Potter seemed almost to be unaware Draco was present, and went on rambling, still with that faraway, distant look to him, though Draco couldn't see his face. He considered moving to Potter's other side, but when Potter began again, he decided to concentrate on the important—words had power, as he well knew.

"Most people don't consider that a good game, I suppose," Potter stated doubtfully, "long-term games, I mean. But I think those are the best ones. The rewards come in gradually, you know. You know?" Potter swiveled his head to meet Draco's, and Draco nodded attentively. "Go on," he said.

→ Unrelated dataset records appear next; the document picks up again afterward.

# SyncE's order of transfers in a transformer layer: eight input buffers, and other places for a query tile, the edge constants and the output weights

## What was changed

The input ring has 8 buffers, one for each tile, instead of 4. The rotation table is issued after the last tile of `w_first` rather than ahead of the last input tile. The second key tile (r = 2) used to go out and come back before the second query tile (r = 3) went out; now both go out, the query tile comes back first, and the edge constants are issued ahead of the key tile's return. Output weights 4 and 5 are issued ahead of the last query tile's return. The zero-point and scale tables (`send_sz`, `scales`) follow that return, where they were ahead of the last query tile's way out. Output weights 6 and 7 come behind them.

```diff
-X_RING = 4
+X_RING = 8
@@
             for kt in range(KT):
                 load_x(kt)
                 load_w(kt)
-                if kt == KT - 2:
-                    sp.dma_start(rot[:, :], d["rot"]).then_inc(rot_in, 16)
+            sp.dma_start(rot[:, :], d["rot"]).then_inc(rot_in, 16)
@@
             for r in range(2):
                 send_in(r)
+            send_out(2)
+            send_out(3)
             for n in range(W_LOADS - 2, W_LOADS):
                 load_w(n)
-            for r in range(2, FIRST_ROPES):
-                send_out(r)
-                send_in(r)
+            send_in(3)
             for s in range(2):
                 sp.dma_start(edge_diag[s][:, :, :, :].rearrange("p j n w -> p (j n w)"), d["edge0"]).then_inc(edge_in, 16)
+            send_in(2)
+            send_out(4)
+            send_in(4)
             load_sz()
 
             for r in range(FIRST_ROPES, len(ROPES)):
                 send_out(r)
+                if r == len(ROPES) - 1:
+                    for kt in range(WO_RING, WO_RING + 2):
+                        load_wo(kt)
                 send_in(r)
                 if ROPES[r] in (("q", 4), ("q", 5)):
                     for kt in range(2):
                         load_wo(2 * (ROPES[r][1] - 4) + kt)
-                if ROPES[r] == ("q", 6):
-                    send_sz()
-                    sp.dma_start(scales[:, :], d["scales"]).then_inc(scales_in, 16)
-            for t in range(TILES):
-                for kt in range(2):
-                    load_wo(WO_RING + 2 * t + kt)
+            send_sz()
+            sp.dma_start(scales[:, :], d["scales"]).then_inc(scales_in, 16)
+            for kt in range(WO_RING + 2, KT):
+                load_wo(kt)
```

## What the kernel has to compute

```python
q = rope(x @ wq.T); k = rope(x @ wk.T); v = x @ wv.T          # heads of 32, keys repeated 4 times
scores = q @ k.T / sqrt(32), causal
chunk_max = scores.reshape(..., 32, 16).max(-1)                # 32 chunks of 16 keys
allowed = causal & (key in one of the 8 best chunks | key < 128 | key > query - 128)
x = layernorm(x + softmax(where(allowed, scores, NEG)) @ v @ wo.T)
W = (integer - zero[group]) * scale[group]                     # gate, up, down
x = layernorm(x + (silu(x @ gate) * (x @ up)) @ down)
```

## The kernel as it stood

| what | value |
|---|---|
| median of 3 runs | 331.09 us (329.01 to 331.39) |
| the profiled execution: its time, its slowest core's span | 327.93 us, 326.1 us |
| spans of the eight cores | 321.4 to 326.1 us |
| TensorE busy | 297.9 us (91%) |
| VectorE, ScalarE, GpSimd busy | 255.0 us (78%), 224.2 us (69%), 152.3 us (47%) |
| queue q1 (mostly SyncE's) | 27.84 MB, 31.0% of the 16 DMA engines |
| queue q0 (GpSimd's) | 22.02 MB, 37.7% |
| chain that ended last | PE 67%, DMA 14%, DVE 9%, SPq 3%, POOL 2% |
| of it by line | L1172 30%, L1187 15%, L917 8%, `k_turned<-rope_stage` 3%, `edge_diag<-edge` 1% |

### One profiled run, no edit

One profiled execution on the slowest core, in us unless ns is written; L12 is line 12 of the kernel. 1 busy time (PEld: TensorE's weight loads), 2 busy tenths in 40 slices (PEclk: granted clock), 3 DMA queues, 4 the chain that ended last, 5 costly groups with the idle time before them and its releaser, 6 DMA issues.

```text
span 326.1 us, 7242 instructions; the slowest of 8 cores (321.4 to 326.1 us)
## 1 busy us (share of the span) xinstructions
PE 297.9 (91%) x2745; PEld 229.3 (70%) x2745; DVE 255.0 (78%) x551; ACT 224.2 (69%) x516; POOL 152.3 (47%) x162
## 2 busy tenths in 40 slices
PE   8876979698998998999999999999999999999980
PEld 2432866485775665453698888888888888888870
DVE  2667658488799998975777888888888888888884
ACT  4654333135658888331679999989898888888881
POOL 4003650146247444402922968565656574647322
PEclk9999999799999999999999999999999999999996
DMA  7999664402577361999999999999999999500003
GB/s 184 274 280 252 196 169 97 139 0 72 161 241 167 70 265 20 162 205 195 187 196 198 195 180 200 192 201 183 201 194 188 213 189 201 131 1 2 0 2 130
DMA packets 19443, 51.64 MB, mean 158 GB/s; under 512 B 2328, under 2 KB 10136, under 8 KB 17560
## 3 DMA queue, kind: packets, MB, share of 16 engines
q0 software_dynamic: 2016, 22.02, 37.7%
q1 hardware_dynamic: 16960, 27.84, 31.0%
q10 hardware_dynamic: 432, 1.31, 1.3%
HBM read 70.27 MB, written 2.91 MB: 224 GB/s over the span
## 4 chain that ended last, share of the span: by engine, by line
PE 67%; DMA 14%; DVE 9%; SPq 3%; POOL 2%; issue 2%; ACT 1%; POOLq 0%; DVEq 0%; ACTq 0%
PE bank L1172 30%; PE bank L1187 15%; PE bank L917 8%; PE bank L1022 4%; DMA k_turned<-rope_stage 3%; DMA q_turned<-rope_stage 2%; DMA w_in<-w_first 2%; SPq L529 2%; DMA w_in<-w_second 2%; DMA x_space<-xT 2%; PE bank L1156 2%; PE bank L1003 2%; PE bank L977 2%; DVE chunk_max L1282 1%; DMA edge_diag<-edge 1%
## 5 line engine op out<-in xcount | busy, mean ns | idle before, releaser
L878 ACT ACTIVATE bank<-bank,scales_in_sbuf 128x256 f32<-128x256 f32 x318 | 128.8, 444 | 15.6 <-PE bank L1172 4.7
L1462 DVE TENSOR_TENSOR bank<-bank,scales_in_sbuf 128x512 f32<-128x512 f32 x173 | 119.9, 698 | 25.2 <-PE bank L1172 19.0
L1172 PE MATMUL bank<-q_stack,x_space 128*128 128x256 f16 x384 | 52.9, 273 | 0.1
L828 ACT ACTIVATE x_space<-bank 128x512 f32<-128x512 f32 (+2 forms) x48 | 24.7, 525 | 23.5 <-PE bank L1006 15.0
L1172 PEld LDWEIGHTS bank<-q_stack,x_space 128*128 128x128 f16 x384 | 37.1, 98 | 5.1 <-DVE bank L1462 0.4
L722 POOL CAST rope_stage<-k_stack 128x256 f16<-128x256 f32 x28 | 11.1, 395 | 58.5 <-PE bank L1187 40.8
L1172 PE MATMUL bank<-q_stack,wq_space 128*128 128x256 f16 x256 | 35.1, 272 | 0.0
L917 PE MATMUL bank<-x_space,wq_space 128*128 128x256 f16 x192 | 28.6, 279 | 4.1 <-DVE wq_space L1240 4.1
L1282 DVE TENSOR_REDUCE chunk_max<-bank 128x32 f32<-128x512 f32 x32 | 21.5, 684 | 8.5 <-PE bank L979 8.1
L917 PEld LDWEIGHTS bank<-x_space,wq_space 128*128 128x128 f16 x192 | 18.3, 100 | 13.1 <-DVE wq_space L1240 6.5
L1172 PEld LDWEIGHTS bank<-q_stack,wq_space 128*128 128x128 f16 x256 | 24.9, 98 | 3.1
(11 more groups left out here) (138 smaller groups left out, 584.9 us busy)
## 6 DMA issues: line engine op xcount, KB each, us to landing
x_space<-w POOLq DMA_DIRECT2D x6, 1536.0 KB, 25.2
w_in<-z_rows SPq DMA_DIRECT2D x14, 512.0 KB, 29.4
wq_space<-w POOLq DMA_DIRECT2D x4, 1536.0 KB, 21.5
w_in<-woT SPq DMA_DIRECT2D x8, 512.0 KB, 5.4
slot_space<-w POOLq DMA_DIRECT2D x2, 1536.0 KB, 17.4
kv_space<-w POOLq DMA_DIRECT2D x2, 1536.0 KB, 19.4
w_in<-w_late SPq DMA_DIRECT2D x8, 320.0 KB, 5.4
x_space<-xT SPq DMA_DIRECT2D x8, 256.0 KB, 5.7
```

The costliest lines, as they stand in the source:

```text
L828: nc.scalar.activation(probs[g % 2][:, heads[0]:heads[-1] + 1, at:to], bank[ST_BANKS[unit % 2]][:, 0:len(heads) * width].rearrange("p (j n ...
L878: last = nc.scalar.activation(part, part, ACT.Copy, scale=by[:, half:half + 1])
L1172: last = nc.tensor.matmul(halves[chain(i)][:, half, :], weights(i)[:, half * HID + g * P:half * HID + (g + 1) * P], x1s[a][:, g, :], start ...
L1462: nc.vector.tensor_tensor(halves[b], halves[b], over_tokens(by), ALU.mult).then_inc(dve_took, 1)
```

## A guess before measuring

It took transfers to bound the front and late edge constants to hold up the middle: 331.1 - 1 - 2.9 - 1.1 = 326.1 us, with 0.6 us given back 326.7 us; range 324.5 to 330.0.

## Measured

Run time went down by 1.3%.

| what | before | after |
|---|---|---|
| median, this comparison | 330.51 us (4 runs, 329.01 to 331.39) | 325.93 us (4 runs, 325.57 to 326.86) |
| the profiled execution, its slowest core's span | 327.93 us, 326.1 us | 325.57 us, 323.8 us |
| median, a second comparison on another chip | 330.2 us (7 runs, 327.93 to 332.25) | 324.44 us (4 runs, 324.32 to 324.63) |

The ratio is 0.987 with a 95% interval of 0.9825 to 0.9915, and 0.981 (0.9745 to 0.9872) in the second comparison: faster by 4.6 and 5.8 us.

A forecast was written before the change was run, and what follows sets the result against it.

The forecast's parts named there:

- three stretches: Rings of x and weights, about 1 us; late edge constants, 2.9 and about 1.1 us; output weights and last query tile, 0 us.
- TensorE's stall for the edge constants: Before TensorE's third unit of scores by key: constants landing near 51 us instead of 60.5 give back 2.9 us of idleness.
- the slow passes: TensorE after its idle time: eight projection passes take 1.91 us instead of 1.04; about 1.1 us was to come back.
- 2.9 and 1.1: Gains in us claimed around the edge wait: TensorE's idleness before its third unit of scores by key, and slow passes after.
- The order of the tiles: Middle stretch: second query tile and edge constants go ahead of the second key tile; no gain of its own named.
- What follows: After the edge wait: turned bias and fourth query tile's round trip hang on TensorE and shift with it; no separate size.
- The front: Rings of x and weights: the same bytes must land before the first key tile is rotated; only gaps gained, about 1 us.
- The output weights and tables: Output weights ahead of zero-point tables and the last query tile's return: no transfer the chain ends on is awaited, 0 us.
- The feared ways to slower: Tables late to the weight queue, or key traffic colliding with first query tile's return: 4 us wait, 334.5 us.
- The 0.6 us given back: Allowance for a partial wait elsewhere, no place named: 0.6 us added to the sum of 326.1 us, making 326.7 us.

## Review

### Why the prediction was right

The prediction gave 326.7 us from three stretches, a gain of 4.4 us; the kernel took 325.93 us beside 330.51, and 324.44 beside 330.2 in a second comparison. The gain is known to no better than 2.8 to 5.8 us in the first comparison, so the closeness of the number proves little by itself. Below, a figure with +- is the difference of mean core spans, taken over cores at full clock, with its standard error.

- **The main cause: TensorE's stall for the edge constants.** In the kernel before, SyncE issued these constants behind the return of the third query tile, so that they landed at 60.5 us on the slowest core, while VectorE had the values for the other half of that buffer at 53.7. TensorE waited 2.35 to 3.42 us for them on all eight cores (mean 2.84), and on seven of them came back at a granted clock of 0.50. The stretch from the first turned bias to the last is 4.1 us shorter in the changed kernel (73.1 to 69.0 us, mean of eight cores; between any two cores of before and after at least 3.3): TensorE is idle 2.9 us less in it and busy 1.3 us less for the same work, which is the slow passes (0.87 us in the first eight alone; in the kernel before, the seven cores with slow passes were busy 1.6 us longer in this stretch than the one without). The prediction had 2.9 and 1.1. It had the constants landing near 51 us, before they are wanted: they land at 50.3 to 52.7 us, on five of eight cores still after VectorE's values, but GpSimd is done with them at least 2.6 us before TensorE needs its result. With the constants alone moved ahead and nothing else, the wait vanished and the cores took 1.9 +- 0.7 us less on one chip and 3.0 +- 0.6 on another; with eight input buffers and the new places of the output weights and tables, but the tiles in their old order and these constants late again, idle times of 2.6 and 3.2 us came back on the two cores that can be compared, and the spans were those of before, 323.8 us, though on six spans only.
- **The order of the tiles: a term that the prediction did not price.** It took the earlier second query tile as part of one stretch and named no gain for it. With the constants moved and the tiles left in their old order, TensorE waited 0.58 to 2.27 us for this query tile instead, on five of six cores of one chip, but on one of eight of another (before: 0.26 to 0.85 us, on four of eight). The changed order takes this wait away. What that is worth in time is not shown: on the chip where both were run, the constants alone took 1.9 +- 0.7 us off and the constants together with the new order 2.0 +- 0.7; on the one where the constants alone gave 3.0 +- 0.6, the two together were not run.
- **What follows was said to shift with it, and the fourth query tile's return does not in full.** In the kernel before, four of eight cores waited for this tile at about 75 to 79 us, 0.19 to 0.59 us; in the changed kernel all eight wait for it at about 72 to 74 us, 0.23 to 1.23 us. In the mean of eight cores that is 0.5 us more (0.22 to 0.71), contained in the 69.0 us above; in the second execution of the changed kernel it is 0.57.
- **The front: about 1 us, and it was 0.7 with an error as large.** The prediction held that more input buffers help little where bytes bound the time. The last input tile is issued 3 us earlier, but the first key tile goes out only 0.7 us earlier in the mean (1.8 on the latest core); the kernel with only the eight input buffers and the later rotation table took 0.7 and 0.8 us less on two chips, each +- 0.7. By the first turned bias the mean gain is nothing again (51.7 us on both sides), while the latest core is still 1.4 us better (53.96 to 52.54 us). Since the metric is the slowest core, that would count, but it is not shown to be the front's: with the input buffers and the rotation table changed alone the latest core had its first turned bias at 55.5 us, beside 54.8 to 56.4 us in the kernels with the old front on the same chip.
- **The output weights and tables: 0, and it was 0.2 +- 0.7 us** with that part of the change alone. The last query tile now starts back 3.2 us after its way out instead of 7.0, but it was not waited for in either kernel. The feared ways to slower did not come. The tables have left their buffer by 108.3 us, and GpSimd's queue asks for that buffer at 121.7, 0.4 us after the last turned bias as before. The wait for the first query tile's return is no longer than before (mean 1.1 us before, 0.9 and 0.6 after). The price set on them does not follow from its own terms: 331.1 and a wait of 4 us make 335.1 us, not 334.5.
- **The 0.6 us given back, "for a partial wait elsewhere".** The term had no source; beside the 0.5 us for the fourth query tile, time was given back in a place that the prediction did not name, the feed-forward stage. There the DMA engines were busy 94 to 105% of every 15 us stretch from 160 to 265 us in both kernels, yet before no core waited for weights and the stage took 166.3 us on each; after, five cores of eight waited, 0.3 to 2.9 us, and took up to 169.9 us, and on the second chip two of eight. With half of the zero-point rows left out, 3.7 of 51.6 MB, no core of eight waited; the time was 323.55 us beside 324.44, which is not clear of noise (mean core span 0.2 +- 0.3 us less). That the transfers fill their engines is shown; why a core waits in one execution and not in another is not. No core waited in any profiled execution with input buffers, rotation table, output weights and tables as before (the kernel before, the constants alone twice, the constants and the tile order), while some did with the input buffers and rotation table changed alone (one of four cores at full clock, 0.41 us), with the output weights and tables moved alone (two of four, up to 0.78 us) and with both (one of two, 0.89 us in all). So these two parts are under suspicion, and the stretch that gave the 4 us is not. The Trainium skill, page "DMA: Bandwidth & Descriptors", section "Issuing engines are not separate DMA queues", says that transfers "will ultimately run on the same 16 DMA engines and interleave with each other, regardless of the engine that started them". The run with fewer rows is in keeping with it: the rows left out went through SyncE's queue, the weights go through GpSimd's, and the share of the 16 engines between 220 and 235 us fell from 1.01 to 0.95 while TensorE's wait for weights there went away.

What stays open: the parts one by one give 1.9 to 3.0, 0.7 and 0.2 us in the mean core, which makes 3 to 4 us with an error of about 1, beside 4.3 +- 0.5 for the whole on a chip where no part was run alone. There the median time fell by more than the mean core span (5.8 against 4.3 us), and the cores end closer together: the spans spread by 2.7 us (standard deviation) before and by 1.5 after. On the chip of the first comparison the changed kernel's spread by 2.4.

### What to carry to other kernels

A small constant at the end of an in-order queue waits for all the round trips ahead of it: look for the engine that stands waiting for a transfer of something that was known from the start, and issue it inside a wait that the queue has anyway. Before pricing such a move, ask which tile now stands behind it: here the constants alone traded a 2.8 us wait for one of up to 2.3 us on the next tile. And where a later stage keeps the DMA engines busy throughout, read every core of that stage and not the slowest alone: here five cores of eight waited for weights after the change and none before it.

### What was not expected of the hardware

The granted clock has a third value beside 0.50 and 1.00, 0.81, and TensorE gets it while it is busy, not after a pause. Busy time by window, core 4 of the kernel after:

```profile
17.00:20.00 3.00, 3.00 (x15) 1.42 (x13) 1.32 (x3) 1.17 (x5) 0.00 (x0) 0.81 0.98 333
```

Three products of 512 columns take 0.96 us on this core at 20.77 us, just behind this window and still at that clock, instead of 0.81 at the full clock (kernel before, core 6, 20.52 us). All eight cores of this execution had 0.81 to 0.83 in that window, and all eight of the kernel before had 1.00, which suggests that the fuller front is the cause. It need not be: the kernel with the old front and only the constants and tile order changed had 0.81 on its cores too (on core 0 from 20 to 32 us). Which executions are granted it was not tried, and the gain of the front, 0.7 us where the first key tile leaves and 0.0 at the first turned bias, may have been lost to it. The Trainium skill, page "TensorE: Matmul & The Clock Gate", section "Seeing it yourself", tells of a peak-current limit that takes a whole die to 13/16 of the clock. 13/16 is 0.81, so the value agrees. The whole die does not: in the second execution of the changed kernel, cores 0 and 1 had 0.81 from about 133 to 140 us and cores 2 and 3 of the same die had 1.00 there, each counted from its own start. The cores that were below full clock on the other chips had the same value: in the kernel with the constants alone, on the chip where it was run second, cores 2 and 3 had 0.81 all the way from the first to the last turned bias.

Potter ignored the comment, but his head listed back to the side and he continued on in his own time. "I called it the My Parents Love Me game."

My Parents LOVE me game?

"Every day, in my cupboard," Potter blew over Draco's uneasy snort, "I'd try to think up the perfect answer. This was my favorite game, so I did a lot of thinking. Every night, I'd try something new, and every day, I'd watch Aunt Petunia. Uncle didn't know my parents, so he wasn't important."

Potter sniffed through his nose, and the wheezing sound was loud in the quiet only broken by their footsteps. Draco's nose wrinkled—the least Potter could do was try not to get him sick. He was listening to him after all… though he wasn't sure he wanted to. "But Aunt Petunia knew them, or at least mom." Potter interrupted, and Draco reluctantly focused.

"So every day I'd change something about myself. I didn't get to see mirrors most of the time, but Dudley always told me what I did, so that wasn't a problem. My nose even turned blue with pink spots one day. They all screamed." Potter had a fond smile on his face, and this was starting to feel creepy. But now that Draco was here, he couldn't leave. It was enrapturing in a spooky, malicious way—and more than unease settled in Draco's stomach at that thought.

"But eventually I got it right." Potter said. "Eventually you always do. I learned that early on, that you can succeed at games with enough time and patience. And I got a good answer to the game."

Potter was quiet for a long time after this.

Draco interrupted the musing silence. "What was the answer?" Draco asked civilly, beyond horrified at his action but needing to know. "How do you win your Parents Love You game?"

"Oh, you don't win," Potter cut in dismissively, shaking his head lightly and coming out of whatever resided in his head. "It doesn't work that way in long games. But I got my greatest success. Because all you need to do to play is to get the most people in the whole wide world to talk about your family, your real family, without bringing it up. It's fun."

And Potter's face finally turned towards him, the first deliberate action in all this cursed talk. His hand rose to his scar, and for the slightest second, the smallest amount of time Draco had ever been forced to see and process and be done with something, Potter's eyes flicked brown. A light, normal, pleasing brown that made his face glow and look like a ordinary teenage boy, instead of the uptight Boy-Who-Lived, responsible for the Wizarding World.

It looked nice.

And then it was over, and Potter lowered his hand and smiled absently and seemed to come to himself. Grey eyes were left staring deep into glazed green, a green that Draco had never noticed never quite smiled, never quite showed anything. A green with a film of blankness and white and artificialness that he bet no one had ever noticed before.

"What are you looking at?" Potter barked, and Draco looked at him blankly.

"Why are your eyes green?" he asked back.

There was a startled silence, and then the softest of the absent look Draco had been shown all this time returned.

"They're Lily's eyes."

Draco's step faltered. Harry's hand strayed upward and Draco heard a horrified accidental magic! ring in his brain. Harry's eyes flickered—green and brown, green and brown, green and for the quickest three seconds it took Potter to speak on brown…

"Do you want to play?"

Draco shook his head frantically.

Potter's hand fell. And his eyes turned green.